Figure 2. Income and Health, 2004
Data for 2004 are from SRS Based Abridged Life Tables 2002-2006.
Figure 3. Income and Child Health, 2005
Malnutrition data are from the National Family Health Survey III (Table 10.2). Proportion undernourished is the share of children below 5 years in 2005 whose weight-for-age is two standard deviations below an international norm. Data reflect the states as they existed before the 2000 division.
Figure 4. Income and Inequality, 2004
Data on the Gini coefficient of consumption inequality are from Bhandari and Debroy (2007), Table 2.
To assess the impact over the medium run, in particular over the reform period, we can plot changes in each social outcome against changes in the standard of living, the latter measured as the growth rate of state per capita GDP (Figures 5-7). The changes are calculated between the early 1990s and late 2000s (for poverty), or the mid-2000s (for life expectancy and inequality), with the precise dates dictated by data availability. (Changes cannot be assessed for child malnutrition because consistent data across time are not available.)
Figure 5. Growth and changes in poverty, 1993-2009
Growth of income per capita is calculated as the difference in the log of net state domestic product per capita (NSDP) per capita over time.2009 refers to FY 2009-10 and so on.

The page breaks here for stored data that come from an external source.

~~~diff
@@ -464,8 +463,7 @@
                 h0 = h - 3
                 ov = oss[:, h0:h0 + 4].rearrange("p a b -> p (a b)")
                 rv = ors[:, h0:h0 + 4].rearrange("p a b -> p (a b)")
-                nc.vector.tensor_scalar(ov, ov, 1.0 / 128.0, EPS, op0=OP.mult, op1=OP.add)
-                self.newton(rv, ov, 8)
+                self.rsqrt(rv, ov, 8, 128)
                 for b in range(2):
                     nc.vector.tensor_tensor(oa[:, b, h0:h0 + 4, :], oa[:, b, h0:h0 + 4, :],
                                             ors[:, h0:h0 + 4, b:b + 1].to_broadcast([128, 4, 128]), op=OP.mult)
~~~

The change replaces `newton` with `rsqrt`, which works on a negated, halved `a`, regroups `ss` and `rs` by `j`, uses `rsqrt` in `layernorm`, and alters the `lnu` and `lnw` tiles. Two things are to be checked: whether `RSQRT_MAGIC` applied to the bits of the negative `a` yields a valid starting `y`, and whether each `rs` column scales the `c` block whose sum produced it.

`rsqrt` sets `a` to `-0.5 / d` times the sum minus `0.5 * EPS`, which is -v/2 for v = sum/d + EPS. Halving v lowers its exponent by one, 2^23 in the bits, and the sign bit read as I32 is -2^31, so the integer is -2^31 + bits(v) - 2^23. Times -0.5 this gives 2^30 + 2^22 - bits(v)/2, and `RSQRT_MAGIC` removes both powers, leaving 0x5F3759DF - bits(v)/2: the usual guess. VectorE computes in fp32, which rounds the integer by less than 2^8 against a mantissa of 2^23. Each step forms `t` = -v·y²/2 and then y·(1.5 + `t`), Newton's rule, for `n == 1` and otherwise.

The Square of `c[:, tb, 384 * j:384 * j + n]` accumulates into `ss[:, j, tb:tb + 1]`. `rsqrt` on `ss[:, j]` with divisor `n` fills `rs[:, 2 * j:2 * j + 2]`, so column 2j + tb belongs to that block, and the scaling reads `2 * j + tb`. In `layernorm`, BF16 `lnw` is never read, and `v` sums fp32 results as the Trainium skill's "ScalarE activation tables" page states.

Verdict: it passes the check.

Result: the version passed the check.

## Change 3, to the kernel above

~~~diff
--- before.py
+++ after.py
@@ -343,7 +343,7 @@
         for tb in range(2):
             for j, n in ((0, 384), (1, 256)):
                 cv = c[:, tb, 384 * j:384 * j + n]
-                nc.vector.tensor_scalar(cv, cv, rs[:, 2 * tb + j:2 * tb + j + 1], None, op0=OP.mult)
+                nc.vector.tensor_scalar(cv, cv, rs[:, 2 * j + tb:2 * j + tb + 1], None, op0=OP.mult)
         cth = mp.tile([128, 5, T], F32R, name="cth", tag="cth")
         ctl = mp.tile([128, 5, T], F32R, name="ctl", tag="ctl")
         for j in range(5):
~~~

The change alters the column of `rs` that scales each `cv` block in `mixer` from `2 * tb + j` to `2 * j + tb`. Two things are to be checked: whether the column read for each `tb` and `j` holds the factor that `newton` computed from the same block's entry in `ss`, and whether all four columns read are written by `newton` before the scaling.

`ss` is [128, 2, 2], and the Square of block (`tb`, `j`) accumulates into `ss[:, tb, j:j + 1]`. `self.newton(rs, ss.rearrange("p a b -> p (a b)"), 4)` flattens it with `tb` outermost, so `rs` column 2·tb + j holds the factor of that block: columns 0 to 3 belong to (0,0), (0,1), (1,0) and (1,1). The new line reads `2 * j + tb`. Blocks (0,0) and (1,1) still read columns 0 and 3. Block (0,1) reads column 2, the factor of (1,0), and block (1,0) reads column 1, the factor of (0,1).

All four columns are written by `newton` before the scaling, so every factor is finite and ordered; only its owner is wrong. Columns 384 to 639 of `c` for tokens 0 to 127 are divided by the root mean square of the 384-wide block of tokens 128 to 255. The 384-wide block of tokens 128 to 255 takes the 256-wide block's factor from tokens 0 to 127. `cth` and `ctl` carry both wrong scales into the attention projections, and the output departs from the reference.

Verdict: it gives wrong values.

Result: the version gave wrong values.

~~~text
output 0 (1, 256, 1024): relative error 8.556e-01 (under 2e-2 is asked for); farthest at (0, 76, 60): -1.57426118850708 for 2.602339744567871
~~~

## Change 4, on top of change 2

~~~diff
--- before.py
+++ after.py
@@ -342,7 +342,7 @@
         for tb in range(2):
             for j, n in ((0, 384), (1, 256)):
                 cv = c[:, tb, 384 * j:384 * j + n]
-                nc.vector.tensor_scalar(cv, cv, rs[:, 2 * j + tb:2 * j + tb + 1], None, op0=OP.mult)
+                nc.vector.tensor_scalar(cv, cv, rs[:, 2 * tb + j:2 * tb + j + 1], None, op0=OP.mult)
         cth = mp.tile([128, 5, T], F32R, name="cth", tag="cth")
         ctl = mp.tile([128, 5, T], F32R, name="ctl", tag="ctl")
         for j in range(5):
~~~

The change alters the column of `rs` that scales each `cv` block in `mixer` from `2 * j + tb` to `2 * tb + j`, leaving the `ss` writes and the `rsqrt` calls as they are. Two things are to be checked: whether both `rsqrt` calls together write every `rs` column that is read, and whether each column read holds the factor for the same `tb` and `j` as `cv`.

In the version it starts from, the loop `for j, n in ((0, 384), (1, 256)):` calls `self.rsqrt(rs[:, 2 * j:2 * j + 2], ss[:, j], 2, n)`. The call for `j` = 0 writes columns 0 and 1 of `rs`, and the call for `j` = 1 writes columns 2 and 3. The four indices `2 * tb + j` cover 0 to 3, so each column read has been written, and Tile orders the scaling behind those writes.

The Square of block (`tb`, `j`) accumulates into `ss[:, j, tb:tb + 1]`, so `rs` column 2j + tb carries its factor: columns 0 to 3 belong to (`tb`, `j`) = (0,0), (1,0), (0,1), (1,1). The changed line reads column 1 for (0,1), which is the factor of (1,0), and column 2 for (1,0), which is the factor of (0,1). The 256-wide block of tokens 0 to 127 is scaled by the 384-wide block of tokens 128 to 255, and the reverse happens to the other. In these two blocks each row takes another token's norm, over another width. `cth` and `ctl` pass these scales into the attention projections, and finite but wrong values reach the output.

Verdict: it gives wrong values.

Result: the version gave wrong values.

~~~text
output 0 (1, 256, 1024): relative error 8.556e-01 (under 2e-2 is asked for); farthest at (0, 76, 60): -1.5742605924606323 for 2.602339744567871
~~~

NSDP per capita is in 2004-05 prices and is from the CSO. In all the Figures, the percentage change in the social outcome is calculated after taking account of, and removing, the convergence effect. Headcount ratios are from National Planning Commission, Annexure B of the 2009 Expert Group Report Poverty Report and the Table on pg. 45 of the Databook for the Deputy Chairman, Planning Commission. Data for 1993 and 2009 are based on the Tendulkar methodology. Data for Jharkand, Uttarakhand, and Chattisgarh are included in their parent states.
Figure 6. Growth and changes in life expectancy, 1990-2004
Data for 1990 and 2004 are, respectively, from SRS Based Abridged Life Tables 1988-1992 and 2002-2006.
Figure 7. Growth and changes in inequality, 1993-2004
Source: Bhandari and Debroy (2007) Table 2.
The line in the Figures depicts the average relationship between income and the social outcome (the flatter the line the less strong the impact of income on the social outcome). These Figures do not prove that development caused the social outcome, but the associations are nonetheless informative.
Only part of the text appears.